Conforme o Dicionário de Linguística e Gramática, de Câmara Júnior (1986, p. 177), a palavra norma é apresentada como o “conjunto de hábitos vigentes no lugar ou na classe social mais prestigiosa no País”. A norma é contrariada pela variabilidade linguística intrínseca, que se verifica de um lugar para outro, de uma classe social para outra e de um indivíduo para outro. Para o autor, do ponto de vista da norma, a variabilidade que a contraria constitui o erro, que é de três espécies: o regionalismo, o vulgarismo e erros individuais, correspondentes ao idioleto. Tais erros atuam contra a norma e tendem a enfraquecê-la ou modificá-la, principalmente quando na estrutura social se debilita o prestígio do lugar e da classe que representa. Nesse viés, a norma é uma força conservadora na linguagem e, em muitas sociedades altamente evoluídas, a norma se torna operante e agressiva, diante das três espécies de erro, por meio do ensino escolar e da organização de uma disciplina gramatical.

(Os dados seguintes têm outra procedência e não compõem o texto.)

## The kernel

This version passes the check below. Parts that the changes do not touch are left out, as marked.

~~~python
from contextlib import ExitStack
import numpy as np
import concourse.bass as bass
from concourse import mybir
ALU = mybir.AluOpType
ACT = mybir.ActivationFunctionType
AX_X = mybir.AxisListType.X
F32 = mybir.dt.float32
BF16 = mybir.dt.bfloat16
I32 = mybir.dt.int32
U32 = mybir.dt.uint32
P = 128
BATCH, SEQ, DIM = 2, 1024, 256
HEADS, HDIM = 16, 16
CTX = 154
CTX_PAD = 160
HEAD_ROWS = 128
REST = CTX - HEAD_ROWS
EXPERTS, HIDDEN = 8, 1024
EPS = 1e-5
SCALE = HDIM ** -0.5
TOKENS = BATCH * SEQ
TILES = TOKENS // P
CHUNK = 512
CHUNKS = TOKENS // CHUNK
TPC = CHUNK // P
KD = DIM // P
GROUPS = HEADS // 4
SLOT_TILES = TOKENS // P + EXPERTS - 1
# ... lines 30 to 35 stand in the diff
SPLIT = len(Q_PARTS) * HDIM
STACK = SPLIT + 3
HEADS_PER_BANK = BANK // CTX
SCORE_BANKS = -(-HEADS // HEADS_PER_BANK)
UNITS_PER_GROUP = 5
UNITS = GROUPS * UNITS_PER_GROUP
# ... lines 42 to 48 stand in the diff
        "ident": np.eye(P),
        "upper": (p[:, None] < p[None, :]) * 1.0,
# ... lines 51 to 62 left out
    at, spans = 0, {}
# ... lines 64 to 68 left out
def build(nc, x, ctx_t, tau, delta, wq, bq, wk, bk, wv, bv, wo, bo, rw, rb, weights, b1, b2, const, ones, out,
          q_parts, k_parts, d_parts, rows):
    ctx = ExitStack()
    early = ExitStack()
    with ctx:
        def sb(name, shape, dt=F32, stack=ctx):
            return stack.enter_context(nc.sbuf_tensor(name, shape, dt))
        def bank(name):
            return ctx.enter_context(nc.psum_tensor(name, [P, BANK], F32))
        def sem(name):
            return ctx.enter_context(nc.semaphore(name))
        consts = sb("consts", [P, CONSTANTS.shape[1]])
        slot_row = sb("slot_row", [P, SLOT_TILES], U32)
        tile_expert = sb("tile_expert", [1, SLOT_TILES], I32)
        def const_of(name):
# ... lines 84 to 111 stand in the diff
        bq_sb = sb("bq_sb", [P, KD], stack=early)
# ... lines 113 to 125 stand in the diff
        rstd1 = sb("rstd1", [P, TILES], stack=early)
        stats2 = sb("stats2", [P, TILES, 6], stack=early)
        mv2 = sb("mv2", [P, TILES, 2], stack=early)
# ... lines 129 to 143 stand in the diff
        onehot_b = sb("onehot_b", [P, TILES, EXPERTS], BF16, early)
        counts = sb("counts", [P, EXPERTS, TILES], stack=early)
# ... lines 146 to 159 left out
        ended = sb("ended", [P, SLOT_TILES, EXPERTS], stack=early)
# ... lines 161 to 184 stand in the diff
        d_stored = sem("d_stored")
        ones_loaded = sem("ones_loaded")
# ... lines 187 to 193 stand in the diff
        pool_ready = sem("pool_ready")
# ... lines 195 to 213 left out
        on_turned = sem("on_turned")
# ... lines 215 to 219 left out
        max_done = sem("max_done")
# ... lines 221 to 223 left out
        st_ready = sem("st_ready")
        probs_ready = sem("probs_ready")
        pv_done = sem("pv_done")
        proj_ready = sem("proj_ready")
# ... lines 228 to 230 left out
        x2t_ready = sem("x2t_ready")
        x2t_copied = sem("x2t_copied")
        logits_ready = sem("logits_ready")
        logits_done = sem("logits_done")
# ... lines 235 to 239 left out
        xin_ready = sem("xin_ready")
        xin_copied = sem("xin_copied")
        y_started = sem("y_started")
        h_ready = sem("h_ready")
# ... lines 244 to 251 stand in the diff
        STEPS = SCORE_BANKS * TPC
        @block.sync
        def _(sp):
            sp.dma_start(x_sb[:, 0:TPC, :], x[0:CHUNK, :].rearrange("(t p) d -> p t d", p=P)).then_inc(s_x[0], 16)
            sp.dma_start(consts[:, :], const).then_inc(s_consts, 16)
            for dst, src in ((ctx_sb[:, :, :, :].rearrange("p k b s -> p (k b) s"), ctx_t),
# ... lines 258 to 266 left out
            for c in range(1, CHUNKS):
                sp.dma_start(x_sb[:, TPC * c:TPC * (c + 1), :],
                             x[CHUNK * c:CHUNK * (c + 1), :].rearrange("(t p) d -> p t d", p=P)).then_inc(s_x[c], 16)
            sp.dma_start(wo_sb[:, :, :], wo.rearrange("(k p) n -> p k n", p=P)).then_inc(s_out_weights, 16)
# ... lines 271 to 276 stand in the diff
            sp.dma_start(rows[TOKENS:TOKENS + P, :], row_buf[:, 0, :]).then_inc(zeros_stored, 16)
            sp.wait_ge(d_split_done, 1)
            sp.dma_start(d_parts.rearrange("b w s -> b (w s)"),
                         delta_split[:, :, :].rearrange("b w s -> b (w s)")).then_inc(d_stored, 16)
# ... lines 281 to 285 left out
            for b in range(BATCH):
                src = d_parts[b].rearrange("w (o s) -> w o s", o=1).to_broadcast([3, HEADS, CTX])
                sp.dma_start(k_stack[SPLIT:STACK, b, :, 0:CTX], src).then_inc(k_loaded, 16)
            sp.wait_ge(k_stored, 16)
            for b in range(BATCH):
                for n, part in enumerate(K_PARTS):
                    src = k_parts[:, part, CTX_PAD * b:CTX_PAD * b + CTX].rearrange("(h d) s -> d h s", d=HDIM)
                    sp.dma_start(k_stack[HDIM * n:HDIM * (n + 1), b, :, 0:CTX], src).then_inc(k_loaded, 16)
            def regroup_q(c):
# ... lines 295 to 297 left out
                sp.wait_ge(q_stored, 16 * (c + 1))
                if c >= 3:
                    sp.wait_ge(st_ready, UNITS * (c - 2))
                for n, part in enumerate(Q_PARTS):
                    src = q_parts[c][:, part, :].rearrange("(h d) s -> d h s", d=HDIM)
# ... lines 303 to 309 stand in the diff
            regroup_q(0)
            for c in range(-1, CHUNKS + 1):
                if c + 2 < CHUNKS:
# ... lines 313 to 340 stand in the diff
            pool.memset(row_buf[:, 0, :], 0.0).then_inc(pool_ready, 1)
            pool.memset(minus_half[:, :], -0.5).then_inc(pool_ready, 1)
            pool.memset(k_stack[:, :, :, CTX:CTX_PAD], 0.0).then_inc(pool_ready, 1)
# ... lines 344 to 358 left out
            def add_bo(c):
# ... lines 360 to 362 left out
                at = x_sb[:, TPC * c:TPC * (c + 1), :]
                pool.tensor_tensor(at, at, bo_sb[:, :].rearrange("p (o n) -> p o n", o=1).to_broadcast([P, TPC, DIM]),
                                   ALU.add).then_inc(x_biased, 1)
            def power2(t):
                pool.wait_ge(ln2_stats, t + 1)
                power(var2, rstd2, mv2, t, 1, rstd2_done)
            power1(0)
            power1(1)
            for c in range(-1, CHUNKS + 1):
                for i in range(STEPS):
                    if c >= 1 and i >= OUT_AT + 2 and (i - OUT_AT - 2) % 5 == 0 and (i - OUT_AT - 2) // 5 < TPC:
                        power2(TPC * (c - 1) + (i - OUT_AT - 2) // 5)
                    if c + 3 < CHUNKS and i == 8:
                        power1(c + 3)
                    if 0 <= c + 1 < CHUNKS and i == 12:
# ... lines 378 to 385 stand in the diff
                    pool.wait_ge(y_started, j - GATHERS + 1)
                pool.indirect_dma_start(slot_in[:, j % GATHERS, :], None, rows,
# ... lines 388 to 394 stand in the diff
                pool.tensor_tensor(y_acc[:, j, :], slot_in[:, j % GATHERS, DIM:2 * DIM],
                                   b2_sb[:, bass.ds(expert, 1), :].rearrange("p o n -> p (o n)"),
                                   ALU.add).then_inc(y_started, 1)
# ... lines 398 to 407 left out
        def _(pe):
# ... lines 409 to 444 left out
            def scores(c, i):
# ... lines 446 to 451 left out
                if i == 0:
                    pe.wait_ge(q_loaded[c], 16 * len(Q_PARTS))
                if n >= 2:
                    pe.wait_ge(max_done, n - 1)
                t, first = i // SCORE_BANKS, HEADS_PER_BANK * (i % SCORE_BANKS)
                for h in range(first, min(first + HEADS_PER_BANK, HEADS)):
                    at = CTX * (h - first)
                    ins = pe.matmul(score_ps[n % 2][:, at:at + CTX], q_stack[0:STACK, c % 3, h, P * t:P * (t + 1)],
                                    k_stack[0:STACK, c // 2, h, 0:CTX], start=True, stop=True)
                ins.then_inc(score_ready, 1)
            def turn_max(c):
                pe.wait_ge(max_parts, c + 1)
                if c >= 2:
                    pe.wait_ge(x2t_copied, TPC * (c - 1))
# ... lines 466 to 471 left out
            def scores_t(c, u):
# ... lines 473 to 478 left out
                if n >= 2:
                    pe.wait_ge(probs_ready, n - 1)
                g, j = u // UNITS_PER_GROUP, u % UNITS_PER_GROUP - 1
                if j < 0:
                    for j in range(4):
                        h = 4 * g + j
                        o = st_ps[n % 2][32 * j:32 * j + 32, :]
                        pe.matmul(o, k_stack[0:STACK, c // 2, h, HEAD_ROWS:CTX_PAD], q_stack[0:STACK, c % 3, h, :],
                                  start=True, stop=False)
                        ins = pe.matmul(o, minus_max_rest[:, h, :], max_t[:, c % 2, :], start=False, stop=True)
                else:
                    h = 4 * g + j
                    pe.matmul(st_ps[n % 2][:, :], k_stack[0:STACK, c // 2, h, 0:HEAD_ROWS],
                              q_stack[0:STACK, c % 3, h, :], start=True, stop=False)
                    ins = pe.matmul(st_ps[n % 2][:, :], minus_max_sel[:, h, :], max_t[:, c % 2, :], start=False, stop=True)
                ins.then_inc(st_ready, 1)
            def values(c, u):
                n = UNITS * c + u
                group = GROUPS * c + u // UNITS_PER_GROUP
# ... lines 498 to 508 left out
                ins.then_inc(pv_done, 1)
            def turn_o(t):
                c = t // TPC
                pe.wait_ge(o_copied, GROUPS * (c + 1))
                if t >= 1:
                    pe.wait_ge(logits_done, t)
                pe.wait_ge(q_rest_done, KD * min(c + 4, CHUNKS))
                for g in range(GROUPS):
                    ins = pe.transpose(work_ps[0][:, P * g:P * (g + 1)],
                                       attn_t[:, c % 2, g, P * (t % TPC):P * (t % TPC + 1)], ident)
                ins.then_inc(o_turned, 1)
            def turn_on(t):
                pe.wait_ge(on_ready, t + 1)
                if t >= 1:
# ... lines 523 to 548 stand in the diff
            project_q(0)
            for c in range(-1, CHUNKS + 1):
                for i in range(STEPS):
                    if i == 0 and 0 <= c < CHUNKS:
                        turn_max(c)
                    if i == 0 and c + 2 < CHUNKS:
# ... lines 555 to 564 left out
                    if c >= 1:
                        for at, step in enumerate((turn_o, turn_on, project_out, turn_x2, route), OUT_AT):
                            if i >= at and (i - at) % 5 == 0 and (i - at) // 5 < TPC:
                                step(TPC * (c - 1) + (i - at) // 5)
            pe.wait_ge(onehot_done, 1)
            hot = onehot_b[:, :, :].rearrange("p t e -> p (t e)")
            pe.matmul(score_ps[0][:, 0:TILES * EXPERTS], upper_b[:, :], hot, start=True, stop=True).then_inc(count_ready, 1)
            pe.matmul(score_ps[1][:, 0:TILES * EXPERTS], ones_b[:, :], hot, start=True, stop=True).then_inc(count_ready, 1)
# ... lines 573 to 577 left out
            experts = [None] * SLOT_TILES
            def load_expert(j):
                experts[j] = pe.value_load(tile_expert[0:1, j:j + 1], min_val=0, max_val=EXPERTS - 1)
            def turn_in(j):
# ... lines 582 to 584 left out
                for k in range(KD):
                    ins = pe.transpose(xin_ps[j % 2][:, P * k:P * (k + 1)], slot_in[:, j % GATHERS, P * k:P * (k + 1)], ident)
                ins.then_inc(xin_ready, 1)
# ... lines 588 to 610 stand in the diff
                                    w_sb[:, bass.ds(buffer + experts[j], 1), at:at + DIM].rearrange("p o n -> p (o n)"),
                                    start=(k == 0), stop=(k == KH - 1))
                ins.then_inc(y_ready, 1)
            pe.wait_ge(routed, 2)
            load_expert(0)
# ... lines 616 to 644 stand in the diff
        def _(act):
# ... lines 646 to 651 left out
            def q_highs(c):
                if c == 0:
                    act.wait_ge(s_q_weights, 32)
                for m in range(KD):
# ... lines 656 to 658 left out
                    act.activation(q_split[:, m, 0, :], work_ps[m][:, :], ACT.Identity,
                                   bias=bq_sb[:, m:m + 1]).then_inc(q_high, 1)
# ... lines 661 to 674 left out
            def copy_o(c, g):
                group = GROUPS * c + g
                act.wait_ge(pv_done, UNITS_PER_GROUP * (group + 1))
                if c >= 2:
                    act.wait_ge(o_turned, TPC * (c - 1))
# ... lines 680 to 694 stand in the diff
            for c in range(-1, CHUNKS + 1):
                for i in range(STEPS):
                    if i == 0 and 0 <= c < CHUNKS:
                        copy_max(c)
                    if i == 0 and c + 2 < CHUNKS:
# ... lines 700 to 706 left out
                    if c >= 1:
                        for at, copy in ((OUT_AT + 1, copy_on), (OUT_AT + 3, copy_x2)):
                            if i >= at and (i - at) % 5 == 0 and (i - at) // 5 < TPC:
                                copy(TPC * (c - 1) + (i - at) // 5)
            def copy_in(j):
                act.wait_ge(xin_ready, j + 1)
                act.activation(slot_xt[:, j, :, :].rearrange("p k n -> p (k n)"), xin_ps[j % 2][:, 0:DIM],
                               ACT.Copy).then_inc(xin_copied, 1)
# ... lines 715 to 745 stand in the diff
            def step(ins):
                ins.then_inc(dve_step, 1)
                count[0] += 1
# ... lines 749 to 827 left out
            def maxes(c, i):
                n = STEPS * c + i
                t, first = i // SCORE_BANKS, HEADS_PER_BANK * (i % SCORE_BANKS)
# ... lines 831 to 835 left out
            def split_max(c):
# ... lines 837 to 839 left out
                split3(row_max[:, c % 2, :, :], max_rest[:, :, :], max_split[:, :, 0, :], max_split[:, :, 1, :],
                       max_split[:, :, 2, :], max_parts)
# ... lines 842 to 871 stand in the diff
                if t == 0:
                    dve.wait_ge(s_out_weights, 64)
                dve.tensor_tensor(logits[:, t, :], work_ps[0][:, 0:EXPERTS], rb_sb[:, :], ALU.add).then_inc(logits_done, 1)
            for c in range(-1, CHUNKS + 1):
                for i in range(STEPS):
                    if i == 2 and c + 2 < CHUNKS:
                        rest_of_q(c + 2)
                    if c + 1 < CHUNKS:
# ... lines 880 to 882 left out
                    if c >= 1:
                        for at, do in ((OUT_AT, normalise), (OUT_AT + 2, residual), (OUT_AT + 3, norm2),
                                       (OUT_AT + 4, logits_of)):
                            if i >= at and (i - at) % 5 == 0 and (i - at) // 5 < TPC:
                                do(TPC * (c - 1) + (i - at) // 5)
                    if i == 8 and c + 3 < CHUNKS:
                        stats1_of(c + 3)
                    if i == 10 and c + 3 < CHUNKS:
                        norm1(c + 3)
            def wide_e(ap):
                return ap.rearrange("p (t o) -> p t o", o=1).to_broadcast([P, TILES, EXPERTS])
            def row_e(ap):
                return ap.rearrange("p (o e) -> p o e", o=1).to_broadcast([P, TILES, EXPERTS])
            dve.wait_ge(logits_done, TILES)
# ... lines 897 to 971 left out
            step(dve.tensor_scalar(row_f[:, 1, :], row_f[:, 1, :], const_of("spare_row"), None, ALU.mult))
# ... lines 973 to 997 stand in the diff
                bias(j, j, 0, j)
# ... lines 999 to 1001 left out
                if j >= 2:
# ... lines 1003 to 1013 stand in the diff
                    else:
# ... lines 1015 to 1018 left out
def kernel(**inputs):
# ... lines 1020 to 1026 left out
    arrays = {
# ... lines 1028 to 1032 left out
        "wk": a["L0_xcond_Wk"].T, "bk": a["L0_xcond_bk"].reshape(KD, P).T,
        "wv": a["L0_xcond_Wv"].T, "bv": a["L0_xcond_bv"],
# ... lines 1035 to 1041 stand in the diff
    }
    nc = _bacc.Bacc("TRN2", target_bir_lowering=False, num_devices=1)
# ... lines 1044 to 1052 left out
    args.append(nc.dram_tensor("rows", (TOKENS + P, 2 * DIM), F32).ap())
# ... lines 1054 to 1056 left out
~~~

O termo anormal, para Canguilhem (2007), implica referência a um valor, é um termo apreciativo, normativo. “O anormal, enquanto a-normal, é posterior à definição do normal, é a negação lógica deste”. (p. 216). Desse modo, o anormal é o desregrado, irregular, fora de um esquadro, é o que está fora da norma, é o que pende para a direita e/ou para a esquerda. É um modo de conceber o “diferente” como constitutivo do “mesmo”, pois só se identifica uma irregularidade estabelecendo relações com aquilo que regula, que regra.

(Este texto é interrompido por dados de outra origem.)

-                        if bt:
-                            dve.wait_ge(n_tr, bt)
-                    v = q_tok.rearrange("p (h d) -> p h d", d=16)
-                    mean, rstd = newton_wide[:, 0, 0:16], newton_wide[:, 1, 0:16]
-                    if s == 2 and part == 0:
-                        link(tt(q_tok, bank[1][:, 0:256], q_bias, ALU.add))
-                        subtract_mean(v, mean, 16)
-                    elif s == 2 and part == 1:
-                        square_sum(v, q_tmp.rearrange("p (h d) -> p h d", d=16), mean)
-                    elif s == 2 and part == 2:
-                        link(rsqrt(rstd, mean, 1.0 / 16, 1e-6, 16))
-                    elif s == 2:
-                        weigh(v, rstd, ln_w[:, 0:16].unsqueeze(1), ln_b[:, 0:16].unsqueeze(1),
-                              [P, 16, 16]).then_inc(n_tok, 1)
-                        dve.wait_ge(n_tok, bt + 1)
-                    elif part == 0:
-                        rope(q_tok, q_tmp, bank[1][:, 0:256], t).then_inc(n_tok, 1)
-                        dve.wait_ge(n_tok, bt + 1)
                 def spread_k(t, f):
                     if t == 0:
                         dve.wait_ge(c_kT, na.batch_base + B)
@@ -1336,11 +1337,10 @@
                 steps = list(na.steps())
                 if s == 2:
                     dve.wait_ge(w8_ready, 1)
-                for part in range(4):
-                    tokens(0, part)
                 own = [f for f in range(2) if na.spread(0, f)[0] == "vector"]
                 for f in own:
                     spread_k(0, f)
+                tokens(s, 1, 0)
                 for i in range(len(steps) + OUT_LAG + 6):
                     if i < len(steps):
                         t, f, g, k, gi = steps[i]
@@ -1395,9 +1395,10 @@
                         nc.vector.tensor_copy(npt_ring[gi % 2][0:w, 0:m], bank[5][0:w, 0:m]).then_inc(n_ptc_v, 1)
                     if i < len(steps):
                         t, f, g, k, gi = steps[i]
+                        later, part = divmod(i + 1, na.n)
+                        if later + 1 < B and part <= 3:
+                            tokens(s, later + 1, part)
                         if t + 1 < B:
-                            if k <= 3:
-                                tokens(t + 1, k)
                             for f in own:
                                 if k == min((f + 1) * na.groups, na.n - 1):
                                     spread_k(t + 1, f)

Consideremos novamente a passagem que intitula a terceira parte deste estudo, para observamos a relação entre anormalidade e perturbação:

Outro fator de perturbação da boa escolha das palavras é a existência de

homônimos. (ROCHA LIMA, 1972, p. 451).

Precisamos levar em conta o sintagma “boa”, que vem determinando o tipo de escolha das palavras. Assim, não se trata de qualquer escolha, pois “a rigor, deve ser “boa”, o que significa certa = correta = norma, ou seja, dentro da normalidade. Desse modo, a normalidade está para boa escolha, como a anormalidade está para a perturbação. O sintagma “escolha” produz um efeito de sentido de que o sujeito tem possibilidades de escolher (com total autonomia) as palavras e conter seus sentidos; como se fosse possível fazer a escolha sem a influência da história, da ideologia, da exterioridade e do inconsciente; como se fosse possível controlar os sentidos que se produzem a partir de uma palavra proferida. Estamos compreendendo a ideologia, como “[...] uma prática significativa. Necessidade da interpretação, a ideologia não é consciente: ela é efeito da relação do sujeito com a língua e com a história em sua relação necessária, para que se signifique”. (ORLANDI, 2004. p. 48). E o sujeito, nesse viés, é entendido como lugar historicamente constituído de significação e interpelado ideologicamente, assim, o sujeito não é origem de si e a história não é contexto, como explica Orlandi (2004). Nesse domínio discursivo, o sujeito é uma posição entre outras e neste estudo tratamos da tomada de posição do sujeito-gramático, em sua função autor, relacionando-a à problemática que envolve a questão da produção dos sentidos e de como a significação tem ou não lugar na produção de saberes sobre a língua na GNLP.